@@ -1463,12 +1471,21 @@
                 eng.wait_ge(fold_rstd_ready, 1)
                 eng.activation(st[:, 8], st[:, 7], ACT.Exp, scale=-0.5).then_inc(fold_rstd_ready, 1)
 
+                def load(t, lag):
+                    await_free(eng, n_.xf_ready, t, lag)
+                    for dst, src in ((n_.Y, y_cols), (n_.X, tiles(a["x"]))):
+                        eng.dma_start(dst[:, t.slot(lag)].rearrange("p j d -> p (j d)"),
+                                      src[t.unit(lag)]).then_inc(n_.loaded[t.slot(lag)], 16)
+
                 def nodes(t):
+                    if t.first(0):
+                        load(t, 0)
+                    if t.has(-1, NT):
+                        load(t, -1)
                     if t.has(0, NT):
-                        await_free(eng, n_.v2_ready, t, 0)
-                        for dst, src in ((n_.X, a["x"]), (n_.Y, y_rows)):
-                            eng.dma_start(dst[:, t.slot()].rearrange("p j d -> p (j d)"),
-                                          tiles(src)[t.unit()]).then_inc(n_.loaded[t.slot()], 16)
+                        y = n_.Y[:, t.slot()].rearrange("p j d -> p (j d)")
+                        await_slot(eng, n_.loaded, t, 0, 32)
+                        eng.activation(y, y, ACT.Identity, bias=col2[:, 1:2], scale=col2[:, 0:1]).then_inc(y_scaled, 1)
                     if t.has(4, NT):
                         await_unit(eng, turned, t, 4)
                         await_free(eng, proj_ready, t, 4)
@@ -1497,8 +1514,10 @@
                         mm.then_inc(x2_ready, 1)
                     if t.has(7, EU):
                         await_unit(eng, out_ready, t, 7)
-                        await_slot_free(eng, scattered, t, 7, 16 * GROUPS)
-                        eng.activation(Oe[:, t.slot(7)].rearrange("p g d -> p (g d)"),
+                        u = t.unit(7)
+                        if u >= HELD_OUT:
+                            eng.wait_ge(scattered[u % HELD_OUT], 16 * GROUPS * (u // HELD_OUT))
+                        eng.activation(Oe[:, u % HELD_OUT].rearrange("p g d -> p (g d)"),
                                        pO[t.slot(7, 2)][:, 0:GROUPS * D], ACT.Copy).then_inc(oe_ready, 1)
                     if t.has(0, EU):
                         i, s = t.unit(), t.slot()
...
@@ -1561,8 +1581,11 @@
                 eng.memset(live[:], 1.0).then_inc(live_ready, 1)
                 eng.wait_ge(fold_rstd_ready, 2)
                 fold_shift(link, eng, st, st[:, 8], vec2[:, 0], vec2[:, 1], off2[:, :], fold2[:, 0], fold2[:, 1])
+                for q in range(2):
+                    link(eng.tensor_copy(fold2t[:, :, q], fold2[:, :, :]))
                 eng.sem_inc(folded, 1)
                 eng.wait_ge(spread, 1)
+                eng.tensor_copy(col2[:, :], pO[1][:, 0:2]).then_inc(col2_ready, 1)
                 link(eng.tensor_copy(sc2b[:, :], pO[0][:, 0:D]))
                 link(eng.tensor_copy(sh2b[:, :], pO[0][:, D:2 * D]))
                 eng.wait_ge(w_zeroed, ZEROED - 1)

------------------------------------

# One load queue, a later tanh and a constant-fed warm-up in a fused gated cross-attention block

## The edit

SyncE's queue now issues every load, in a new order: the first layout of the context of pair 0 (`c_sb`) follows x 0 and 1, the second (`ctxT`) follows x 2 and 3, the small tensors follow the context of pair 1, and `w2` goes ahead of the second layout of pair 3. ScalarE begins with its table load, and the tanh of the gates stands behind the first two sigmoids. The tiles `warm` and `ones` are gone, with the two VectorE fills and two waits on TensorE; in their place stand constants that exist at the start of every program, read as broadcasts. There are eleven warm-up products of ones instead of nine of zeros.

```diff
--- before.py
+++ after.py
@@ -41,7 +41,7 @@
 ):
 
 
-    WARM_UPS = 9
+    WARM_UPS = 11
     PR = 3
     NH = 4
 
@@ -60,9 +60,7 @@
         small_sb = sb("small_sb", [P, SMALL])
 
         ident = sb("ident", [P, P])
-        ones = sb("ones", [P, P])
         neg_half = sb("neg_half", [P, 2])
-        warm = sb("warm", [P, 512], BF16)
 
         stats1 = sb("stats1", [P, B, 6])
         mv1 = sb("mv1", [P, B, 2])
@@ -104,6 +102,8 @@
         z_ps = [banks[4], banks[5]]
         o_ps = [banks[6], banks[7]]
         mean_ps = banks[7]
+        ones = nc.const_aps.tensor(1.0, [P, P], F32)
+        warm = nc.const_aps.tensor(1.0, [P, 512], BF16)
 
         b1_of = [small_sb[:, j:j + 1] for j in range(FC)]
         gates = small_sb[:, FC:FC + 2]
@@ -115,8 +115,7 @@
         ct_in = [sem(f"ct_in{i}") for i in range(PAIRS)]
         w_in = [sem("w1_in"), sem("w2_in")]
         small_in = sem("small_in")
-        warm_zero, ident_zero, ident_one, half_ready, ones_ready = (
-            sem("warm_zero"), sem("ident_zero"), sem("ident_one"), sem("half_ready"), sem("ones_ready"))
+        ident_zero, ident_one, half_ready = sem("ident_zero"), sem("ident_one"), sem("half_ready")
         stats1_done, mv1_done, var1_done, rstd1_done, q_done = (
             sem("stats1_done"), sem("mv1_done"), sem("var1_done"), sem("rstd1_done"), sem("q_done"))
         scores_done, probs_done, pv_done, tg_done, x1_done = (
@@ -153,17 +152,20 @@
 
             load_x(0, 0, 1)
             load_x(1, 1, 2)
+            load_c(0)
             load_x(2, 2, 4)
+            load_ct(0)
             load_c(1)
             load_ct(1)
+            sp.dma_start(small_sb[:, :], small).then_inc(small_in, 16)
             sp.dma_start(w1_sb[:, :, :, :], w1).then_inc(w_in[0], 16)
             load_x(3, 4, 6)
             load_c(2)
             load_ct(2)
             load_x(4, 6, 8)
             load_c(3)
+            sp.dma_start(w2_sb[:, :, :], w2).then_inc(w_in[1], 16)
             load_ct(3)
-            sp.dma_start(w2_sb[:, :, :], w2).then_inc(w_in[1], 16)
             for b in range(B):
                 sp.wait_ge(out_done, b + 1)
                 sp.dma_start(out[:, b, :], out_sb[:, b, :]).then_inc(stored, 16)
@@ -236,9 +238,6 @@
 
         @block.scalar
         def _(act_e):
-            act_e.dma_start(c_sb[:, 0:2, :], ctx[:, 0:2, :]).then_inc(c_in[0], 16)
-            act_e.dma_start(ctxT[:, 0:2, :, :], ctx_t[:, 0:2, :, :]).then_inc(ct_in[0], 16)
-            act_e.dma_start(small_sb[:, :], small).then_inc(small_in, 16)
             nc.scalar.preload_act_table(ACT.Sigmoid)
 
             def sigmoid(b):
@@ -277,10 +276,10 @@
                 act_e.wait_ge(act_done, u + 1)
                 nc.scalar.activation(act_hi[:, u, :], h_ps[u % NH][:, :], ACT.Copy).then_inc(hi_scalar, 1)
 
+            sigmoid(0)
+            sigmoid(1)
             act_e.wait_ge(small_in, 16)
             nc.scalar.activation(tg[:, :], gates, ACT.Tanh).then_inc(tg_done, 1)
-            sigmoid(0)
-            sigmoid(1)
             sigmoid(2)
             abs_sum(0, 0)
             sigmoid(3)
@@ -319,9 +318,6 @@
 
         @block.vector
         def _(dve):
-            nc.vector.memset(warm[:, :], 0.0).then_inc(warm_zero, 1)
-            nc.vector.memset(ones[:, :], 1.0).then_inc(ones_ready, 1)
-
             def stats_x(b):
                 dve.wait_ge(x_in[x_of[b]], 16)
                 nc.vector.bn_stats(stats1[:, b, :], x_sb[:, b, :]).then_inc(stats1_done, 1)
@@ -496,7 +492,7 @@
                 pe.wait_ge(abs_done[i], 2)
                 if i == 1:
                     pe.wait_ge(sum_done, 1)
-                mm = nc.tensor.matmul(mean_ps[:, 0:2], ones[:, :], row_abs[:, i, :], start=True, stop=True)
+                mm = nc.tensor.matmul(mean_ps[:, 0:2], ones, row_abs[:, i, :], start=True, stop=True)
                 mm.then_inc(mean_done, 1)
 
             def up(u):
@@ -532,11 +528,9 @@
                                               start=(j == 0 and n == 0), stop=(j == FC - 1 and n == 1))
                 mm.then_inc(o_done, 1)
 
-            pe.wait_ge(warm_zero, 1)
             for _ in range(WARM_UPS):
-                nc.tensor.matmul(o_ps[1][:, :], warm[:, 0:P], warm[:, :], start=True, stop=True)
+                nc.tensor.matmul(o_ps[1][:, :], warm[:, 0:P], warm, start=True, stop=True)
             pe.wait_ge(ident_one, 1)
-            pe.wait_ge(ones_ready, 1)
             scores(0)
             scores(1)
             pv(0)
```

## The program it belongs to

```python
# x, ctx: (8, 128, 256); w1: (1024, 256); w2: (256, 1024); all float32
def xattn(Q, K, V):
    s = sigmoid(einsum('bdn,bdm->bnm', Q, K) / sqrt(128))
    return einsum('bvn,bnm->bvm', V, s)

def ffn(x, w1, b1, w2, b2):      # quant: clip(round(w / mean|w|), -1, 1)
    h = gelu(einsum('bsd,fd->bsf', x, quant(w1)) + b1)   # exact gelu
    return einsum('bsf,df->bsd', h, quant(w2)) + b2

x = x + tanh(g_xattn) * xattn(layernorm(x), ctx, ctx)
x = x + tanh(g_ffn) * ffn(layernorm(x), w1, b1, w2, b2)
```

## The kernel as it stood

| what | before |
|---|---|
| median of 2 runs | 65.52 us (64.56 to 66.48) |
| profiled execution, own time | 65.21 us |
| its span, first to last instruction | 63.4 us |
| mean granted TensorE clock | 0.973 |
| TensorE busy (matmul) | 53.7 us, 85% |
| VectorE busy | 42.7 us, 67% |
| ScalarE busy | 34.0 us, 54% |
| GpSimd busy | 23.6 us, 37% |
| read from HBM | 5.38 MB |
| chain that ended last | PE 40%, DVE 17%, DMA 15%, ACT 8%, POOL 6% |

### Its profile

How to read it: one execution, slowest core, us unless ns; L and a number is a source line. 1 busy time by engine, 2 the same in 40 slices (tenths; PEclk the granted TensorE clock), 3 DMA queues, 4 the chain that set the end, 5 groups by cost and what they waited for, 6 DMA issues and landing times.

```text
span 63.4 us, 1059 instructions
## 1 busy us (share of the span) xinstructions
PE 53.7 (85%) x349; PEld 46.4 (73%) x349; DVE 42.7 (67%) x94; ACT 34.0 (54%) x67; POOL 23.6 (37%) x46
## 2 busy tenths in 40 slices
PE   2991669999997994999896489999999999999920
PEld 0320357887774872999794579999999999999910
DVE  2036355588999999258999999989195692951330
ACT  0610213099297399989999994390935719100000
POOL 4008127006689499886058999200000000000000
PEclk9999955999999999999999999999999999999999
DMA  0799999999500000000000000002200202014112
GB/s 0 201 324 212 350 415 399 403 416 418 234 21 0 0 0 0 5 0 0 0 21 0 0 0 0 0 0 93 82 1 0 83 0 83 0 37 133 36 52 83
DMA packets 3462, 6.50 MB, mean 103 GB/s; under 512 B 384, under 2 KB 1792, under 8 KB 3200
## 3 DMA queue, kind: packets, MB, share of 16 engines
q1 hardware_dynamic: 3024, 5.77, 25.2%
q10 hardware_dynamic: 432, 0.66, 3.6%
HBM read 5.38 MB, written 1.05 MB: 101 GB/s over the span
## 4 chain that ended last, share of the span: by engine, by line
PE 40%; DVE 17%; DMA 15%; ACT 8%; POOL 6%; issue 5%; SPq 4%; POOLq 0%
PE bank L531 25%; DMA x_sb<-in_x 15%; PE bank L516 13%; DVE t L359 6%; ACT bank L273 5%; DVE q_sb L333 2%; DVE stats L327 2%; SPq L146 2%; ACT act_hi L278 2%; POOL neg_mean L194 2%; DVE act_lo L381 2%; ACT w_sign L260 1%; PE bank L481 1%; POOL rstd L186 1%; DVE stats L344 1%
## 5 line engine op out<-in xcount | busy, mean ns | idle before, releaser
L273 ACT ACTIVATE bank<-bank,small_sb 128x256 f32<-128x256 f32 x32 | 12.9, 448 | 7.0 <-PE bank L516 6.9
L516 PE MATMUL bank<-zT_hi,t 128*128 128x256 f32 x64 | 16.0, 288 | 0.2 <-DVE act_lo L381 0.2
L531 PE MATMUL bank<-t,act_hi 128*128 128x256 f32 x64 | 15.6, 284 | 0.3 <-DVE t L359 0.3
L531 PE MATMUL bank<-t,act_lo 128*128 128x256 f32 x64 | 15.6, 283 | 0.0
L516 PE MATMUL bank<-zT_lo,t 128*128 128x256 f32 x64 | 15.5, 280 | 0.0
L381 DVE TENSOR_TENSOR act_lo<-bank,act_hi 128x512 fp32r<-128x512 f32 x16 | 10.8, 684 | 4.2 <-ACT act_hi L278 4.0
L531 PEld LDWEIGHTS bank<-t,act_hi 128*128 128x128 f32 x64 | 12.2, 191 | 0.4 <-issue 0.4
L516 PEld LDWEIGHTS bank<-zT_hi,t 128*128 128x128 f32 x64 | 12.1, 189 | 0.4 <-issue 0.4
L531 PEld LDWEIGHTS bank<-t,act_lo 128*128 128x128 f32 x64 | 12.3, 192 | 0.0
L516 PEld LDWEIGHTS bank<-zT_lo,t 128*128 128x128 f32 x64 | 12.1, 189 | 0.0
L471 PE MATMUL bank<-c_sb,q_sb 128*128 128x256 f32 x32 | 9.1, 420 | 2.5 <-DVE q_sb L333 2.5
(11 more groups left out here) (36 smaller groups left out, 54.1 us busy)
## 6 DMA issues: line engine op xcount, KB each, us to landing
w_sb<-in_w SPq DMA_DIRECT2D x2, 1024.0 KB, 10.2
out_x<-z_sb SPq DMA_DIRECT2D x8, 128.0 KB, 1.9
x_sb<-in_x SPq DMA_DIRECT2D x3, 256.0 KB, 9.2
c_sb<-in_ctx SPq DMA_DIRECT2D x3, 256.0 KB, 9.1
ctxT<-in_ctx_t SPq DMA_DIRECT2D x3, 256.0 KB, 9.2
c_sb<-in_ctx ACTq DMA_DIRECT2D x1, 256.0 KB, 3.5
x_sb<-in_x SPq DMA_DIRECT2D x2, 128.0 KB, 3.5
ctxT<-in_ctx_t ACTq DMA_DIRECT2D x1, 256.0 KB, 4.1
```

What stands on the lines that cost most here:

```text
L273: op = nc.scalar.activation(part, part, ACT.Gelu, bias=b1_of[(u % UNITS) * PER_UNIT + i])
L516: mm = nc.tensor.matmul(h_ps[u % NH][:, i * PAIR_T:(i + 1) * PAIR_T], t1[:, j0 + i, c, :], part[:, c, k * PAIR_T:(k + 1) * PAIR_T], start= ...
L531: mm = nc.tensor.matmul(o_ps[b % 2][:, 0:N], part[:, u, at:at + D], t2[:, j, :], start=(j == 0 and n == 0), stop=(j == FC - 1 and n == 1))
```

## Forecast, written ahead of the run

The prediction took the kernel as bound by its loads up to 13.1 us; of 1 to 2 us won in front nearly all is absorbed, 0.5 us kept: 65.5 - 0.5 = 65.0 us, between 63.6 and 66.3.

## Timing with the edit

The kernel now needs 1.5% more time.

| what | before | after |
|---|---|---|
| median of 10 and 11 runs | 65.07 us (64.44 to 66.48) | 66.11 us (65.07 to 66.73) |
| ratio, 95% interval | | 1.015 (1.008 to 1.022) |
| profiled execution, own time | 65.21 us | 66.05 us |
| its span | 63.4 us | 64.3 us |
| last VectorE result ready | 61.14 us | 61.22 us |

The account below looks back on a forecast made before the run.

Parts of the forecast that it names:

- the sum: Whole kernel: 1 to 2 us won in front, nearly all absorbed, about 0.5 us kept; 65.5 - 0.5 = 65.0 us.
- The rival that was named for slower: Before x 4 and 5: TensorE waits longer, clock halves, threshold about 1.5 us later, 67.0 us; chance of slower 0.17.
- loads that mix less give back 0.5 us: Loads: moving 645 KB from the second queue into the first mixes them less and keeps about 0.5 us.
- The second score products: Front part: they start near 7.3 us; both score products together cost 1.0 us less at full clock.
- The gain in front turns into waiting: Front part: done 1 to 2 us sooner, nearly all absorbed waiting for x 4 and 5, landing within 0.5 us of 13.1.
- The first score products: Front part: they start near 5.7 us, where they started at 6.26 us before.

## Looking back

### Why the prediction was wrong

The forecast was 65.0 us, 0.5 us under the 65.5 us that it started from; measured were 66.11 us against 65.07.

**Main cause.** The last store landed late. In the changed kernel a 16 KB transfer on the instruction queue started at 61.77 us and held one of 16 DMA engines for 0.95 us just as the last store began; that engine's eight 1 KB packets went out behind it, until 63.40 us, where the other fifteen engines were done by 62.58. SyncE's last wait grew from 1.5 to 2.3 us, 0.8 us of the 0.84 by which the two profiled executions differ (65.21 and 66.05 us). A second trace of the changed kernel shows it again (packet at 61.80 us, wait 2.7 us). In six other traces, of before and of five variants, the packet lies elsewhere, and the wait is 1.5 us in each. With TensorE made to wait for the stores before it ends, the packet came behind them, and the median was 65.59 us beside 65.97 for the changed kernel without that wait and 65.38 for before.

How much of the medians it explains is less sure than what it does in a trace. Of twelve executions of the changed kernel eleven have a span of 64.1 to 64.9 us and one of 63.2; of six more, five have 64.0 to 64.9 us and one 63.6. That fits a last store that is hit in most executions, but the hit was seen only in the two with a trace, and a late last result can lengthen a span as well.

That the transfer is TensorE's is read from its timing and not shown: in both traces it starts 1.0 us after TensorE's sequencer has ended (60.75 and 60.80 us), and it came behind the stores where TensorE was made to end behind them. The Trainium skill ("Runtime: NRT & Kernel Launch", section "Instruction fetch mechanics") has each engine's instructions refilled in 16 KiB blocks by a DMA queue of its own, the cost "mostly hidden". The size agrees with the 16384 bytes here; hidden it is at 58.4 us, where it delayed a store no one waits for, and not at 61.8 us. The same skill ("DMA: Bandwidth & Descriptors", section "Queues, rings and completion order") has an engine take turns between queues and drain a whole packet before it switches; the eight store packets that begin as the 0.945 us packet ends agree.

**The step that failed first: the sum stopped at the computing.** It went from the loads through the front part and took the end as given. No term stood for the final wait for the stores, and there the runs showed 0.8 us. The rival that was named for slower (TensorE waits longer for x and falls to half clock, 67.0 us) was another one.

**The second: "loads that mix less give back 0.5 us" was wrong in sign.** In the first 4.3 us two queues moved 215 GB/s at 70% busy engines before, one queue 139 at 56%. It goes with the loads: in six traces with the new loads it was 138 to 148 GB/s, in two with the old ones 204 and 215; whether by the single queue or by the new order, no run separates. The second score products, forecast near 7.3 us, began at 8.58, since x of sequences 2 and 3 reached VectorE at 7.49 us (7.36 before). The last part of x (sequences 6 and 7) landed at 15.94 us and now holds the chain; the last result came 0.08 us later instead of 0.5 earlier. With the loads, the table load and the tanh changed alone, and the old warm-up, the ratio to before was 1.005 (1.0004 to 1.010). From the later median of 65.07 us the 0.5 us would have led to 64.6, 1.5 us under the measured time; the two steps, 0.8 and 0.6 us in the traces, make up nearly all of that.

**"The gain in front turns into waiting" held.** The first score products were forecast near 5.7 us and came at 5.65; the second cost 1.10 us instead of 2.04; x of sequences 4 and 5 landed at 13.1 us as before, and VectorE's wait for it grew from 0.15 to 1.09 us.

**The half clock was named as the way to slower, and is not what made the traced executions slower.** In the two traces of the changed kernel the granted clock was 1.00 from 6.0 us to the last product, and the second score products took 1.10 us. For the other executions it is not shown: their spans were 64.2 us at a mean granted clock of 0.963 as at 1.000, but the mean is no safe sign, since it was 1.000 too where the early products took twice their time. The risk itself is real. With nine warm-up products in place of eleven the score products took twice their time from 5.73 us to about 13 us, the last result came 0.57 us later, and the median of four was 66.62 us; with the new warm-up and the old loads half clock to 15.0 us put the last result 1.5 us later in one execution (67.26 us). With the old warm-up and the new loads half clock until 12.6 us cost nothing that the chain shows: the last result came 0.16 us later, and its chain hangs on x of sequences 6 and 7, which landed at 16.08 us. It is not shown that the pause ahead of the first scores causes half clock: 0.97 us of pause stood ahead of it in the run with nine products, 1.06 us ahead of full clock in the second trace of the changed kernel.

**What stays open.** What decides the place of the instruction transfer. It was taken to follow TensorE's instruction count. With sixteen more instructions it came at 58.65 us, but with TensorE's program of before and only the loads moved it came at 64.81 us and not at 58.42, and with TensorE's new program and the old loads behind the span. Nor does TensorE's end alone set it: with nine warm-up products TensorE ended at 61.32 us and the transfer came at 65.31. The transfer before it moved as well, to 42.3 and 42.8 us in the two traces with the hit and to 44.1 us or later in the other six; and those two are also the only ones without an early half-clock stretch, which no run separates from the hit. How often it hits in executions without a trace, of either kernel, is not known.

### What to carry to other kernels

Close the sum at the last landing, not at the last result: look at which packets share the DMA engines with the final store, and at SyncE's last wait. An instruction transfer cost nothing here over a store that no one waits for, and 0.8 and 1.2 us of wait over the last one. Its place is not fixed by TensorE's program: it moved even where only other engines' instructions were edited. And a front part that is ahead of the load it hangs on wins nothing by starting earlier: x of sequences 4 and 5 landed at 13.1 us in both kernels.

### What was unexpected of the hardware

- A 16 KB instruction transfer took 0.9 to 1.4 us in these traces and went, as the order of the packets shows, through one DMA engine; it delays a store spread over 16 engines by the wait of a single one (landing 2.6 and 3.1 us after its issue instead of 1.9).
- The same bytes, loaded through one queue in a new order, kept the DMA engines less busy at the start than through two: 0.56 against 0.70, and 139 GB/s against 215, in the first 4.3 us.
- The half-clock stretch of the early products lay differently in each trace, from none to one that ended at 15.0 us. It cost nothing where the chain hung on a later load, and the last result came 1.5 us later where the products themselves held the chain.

------------------------------------

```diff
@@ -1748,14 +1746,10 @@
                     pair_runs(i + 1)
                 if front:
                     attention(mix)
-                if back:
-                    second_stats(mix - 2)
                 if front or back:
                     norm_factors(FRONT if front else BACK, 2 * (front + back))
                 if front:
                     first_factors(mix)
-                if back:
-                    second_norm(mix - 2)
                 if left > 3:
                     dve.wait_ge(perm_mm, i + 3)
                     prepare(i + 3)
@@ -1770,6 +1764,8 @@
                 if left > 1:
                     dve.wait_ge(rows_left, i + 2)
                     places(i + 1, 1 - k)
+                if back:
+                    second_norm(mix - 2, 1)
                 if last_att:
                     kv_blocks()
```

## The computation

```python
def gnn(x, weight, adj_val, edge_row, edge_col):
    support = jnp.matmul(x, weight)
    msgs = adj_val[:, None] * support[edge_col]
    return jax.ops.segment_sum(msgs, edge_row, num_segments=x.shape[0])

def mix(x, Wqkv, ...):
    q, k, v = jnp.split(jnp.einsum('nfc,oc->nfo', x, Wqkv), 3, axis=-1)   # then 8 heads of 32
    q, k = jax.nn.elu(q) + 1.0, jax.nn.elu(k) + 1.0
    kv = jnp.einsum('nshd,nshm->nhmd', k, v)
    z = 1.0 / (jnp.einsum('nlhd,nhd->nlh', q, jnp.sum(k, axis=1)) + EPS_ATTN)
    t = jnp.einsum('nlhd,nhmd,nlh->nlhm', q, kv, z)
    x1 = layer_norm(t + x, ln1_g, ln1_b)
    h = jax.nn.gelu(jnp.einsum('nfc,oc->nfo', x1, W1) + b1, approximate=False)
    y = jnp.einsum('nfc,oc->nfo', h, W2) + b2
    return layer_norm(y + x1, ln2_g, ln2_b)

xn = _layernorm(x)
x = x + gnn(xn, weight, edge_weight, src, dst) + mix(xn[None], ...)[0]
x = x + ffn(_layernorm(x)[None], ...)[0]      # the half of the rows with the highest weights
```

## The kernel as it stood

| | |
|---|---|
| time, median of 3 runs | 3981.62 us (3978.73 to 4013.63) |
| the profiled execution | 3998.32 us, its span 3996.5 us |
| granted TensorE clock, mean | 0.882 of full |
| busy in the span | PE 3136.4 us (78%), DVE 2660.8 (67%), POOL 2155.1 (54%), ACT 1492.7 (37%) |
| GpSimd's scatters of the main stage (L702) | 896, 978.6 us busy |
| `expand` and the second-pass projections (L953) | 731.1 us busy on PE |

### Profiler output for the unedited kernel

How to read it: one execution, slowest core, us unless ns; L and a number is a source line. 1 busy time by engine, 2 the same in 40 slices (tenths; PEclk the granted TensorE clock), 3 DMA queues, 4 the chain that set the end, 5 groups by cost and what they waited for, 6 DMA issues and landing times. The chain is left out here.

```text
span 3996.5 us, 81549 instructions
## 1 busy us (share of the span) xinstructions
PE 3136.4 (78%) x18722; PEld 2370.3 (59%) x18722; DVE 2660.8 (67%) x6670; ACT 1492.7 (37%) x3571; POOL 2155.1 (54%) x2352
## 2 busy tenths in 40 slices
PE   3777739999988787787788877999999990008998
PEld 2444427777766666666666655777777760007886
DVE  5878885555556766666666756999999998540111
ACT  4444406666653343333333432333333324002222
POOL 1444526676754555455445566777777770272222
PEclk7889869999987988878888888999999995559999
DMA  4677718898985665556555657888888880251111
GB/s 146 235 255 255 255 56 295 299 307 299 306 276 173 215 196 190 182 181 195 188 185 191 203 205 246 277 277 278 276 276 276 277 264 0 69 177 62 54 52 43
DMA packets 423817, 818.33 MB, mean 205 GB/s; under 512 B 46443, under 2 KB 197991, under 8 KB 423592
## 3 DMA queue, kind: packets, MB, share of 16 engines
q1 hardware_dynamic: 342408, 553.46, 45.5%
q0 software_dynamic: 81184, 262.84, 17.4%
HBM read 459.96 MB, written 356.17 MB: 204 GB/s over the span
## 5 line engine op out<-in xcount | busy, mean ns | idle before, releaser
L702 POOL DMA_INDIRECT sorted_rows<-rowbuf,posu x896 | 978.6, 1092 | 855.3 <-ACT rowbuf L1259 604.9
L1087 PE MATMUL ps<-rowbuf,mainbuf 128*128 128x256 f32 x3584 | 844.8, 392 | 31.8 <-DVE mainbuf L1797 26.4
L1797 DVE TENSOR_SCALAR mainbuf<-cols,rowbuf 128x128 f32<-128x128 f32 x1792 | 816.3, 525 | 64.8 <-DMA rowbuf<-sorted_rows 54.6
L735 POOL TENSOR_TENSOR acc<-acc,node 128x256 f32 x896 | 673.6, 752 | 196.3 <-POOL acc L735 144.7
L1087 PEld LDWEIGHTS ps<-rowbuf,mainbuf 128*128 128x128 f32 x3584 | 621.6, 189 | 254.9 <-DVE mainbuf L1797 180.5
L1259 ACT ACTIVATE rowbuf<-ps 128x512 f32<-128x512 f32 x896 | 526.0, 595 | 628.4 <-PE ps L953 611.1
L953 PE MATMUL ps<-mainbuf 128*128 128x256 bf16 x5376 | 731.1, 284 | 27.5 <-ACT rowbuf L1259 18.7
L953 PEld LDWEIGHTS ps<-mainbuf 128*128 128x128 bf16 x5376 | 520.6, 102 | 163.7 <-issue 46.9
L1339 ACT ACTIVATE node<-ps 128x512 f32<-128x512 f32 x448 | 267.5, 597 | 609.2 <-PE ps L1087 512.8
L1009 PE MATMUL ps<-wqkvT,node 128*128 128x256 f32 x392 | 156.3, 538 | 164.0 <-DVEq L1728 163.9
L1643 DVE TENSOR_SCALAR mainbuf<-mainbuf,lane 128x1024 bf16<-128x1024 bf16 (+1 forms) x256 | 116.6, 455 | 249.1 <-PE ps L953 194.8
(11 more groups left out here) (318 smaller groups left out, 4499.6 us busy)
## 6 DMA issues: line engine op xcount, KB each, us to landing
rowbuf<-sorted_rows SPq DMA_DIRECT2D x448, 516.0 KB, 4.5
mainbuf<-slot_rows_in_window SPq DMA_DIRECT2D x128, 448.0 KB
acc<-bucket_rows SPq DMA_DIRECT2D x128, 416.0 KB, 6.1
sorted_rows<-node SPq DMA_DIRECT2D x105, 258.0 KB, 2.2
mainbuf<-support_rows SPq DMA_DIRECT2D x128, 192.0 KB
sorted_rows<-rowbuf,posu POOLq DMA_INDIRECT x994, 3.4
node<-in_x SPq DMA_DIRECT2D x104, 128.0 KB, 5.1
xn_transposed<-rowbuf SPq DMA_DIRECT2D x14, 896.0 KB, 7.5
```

------------------------------------

- **TASK TO COMPLETE**:
Please copy every line of the material that contains the word "waiting".

- **YOUR RESPONSE**:
- The gain in front turns into waiting: Front part: done 1 to 2 us sooner, nearly all absorbed waiting for x 4 and 5, landing within 0.5 us of 13.1.
**"The gain in front turns into waiting" held.** The first score products were forecast near 5.7 us and came at 5.65; the second cost 1.10 us instead of 2.04; x of sequences 4 and 5 landed at 13.1 us as before, and VectorE's wait for it grew from 0.15 to 1.09 us.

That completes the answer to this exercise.